In a large-scale study of 1.2 million people, researchers at Israel’s Clalit Research Institute found the two-dose vaccine reduced symptomatic cases of COVID-19 by 94% across all age groups, and reduced severe illnesses by 92%.  Researchers also found that a single shot of the vaccine was 57% effective after just two weeks.

The peer-reviewed study, published Wednesday in The New England Journal of Medicine, is the first analysis of a national COVID-19 vaccination strategy.   

Late-stage clinical trials of the Pfizer-BioNTech showed the vaccine was 95% effective in combating the novel coronavirus.   

South Africa variant

Meanwhile, Moderna says it has developed a new version of its two-dose vaccine targeted to combat the COVID-19 variant first identified in South Africa. The U.S.-based pharmaceutical company has sent a small amount of the new version to the U.S. National Institutes of Health for additional study. 

Both Pfizer and Moderna say they plan to increase their output of the vaccine within the next few months, with Pfizer doubling its output to 13 million doses per week by mid-March, with Moderna hoping to deliver 40 million doses per month by April.  

European Union leaders will meet Thursday via videoconference to discuss ways to improve the slow pace of the production and distribution of COVID-19 vaccines.  Concerns are growing among the 27-member regional bloc that the fast-spreading variants recently detected in Britain and South Africa will be resistant to the new vaccines.   

Tokyo Olympic Games

In Japan, organizers for the postponed Tokyo Summer Olympic Games are placing a number of coronavirus-related restrictions on spectators coming out to witness the traditional relay of the Olympic torch.    
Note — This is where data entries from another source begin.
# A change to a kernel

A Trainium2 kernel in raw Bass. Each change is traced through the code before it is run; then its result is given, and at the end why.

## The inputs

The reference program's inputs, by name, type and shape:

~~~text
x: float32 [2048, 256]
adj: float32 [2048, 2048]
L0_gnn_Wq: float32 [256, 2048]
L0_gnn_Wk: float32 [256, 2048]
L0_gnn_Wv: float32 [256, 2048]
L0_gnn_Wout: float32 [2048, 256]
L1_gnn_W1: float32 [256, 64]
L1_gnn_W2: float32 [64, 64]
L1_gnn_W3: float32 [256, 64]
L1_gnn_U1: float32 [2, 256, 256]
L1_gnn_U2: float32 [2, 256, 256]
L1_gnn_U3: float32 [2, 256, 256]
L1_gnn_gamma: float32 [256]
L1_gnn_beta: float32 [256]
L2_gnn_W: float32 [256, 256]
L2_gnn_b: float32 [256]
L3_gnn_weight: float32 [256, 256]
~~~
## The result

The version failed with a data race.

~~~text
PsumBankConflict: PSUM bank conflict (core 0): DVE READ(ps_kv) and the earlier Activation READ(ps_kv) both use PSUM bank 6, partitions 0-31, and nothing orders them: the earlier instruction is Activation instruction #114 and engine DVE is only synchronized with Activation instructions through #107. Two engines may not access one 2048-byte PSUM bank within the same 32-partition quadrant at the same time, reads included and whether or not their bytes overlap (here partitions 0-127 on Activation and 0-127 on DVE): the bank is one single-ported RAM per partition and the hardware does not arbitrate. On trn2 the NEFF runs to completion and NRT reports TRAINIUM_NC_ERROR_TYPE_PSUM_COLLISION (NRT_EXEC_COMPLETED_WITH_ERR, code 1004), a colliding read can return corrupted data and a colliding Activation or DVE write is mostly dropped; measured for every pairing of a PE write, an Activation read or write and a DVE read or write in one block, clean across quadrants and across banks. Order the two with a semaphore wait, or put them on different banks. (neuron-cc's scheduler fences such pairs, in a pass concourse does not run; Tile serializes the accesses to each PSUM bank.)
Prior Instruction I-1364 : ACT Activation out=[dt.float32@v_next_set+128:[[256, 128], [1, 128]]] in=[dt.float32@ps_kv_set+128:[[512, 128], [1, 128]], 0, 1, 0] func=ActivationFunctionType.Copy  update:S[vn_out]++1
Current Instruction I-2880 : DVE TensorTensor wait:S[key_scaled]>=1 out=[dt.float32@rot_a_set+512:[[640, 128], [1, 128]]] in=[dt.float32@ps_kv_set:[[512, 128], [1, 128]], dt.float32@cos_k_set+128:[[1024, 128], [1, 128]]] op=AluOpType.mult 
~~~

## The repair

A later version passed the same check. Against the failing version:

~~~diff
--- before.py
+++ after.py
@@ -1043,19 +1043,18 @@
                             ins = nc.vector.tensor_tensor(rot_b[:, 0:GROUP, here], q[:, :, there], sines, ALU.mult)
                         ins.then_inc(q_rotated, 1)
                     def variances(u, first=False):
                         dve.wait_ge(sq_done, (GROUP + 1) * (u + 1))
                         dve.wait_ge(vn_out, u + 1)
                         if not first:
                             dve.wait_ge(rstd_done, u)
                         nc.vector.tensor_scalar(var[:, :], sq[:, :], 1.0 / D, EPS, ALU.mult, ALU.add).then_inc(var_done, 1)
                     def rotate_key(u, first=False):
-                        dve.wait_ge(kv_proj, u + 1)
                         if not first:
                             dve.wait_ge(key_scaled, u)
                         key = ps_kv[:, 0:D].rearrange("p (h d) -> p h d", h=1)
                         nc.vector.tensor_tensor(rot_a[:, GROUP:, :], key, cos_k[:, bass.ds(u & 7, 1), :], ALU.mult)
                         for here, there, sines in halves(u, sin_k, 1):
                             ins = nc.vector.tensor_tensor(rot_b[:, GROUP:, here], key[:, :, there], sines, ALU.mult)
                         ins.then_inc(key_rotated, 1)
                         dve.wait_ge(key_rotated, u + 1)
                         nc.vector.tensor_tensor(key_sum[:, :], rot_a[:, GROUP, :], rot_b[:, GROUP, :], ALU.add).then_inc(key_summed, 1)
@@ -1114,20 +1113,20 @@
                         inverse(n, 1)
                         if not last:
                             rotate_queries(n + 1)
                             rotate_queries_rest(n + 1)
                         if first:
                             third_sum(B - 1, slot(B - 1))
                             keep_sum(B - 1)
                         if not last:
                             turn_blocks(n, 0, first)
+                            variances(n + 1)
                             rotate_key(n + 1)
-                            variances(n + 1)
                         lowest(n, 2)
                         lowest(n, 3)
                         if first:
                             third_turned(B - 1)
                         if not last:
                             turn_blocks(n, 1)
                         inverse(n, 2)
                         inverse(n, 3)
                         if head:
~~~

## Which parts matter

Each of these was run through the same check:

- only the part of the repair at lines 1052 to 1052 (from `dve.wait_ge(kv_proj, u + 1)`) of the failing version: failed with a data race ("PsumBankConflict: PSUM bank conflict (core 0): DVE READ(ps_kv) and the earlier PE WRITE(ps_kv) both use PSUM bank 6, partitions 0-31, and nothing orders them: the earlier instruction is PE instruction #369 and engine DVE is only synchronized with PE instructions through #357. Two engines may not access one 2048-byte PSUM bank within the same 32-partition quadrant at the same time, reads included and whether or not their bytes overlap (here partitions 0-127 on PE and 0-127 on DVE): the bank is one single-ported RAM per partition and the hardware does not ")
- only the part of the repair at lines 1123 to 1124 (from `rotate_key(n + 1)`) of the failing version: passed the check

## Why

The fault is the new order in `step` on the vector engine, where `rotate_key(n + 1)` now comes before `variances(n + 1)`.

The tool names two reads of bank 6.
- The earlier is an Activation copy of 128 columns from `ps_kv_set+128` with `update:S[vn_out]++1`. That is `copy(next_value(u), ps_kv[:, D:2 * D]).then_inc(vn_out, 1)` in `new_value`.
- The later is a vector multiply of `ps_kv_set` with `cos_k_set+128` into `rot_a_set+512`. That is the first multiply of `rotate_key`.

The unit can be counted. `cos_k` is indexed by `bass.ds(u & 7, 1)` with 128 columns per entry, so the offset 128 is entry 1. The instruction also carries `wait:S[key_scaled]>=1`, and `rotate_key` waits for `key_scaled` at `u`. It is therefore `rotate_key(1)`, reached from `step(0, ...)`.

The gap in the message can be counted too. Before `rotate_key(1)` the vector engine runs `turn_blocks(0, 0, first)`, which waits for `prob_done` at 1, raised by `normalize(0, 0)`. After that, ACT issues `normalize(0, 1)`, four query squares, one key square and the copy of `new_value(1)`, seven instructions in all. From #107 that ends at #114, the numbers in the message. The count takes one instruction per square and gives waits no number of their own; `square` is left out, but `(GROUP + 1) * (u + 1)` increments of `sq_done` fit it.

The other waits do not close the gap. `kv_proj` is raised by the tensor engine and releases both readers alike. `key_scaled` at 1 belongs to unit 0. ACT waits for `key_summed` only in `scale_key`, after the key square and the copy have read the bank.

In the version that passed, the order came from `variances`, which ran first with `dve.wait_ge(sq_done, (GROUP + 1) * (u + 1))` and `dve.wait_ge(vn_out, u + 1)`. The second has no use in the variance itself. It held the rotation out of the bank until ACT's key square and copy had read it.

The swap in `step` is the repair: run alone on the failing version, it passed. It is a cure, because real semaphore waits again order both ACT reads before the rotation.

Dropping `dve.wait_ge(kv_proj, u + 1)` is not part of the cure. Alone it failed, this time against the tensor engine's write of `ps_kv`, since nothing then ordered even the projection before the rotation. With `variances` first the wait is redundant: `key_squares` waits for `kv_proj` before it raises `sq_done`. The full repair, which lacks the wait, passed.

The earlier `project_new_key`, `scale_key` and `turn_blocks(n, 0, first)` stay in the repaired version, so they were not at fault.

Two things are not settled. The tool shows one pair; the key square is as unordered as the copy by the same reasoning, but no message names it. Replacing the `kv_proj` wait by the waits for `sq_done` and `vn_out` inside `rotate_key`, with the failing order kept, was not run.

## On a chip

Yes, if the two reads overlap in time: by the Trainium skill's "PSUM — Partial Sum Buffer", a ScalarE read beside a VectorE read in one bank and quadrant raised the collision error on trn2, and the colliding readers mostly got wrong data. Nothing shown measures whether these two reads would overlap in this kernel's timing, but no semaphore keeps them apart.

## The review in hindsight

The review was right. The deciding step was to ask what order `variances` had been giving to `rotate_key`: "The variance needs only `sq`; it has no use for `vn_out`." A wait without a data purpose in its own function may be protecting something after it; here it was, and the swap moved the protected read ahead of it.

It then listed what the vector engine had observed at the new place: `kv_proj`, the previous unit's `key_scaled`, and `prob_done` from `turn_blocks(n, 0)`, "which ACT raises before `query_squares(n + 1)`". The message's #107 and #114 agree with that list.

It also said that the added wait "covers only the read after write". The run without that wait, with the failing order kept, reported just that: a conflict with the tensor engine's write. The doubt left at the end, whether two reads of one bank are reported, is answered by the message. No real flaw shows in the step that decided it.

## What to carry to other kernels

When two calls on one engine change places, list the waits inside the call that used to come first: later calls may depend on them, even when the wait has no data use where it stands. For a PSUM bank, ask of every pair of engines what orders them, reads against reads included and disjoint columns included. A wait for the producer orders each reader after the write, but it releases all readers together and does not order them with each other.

The relay will begin March 25 in the northwestern prefecture of Fukushima, the site of the March 2011 nuclear disaster triggered by an earthquake and subsequent tsunami.    

Yukihiko Nunomura, the vice director-general of the Tokyo 2020 organizing committee, announced Thursday that spectators will be required to wear masks, and will not be allowed to eat or drink except for water to avoid heatstroke.  Cheering and shouting is also banned, but spectators can clap as the torch relay passes by.    

Organizers say spectators will be required to preregister for a spot at each relay point to witness the torch’s arrival, but Nunomura said the relay could be stopped if too many spectators gather along the route.    

The 2020 Tokyo Olympics were postponed for a year as the novel coronavirus outbreak evolved into a global pandemic.  However, recent public opinion polls indicate an overwhelming majority of Japanese believe the games should be postponed again or canceled, with Tokyo and other areas under a state of emergency to quell a surge of new infections.   

The opening ceremony for the postponed Games will be held on July 23.